Le Conseil électoral a interverti la semaine dernière les résultats du premier tour, excluant de la course le candidat de M. Préval, Jude Célestin.

Jean-Bertrand Aristide, 57 ans, ancien opposant à la dictature duvaliériste (1957-86) et prêtre partisan de la "théologie de la libération", a été élu une première fois à la tête du pays en 1990, avant d'être chassé du pays huit mois plus tard par un coup d'Etat militaire.

Revenu à la tête de l'Etat en octobre 1994, grâce à une intervention militaire des Etats-Unis, il termine son mandat en 1996, laissant le pouvoir à son dauphin, l'actuel président René Préval.

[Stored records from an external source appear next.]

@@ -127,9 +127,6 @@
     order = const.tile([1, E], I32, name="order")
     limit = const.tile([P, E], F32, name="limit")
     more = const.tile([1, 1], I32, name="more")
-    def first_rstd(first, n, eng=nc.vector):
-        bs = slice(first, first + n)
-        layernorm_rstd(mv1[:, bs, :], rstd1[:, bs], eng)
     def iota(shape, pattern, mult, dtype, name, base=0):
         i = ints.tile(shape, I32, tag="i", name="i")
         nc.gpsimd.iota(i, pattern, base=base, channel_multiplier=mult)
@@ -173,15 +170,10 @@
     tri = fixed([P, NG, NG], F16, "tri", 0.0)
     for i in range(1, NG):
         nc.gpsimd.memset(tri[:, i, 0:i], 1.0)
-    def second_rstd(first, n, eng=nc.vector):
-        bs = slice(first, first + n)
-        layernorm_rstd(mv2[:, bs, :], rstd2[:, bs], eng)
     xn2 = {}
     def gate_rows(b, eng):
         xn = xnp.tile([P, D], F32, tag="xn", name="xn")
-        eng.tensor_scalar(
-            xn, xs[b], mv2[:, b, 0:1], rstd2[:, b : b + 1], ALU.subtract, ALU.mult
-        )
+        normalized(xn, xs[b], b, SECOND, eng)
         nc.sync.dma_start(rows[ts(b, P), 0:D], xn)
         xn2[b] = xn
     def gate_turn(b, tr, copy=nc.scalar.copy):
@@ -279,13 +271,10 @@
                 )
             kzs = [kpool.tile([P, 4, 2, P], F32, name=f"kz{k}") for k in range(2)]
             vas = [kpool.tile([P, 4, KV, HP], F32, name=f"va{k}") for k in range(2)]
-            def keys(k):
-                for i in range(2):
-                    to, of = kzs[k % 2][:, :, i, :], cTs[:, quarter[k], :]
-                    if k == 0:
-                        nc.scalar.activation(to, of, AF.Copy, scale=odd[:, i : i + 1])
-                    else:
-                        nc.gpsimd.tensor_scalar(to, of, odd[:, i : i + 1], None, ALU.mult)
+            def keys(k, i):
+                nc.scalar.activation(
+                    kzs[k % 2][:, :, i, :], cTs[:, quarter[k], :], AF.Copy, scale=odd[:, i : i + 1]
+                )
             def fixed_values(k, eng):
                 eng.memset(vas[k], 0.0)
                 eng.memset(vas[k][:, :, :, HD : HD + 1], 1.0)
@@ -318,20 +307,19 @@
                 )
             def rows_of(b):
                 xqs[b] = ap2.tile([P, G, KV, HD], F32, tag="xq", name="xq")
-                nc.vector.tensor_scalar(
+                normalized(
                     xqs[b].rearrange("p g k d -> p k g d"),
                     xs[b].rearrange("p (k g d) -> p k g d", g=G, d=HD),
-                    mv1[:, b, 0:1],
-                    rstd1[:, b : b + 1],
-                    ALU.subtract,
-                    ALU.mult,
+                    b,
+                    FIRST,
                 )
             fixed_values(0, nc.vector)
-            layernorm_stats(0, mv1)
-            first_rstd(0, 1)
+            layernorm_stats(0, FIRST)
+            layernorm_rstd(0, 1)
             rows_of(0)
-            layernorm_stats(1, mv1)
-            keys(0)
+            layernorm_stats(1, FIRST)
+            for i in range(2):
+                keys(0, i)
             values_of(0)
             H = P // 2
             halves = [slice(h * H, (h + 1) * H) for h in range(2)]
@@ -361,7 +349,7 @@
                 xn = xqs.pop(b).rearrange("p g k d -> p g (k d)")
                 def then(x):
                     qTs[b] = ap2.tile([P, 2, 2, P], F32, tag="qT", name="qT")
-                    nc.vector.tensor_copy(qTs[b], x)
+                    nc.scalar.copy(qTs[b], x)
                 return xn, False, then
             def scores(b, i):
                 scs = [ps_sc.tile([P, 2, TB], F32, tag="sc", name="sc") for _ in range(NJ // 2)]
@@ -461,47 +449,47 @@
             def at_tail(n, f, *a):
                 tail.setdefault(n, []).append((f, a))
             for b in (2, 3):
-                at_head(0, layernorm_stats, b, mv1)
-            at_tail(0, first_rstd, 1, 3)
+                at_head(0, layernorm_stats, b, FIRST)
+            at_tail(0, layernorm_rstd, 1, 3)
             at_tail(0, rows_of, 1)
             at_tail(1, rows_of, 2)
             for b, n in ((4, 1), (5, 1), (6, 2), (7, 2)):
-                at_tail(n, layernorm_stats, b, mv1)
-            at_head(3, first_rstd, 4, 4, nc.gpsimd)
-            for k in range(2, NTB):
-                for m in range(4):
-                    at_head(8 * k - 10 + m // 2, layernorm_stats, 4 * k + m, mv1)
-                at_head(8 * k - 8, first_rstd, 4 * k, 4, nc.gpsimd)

L'ancien prêtre des bidonvilles, relevé de ses voeux par une dispense vaticane pour pouvoir se marier, est réélu en novembre 2000. Mais il est contraint à l'exil en février 2004, sous la menace d'une insurrection armée conjuguée à des pressions internationales, notamment des Etats-Unis et de la France, qui lui reprochent son incompétence.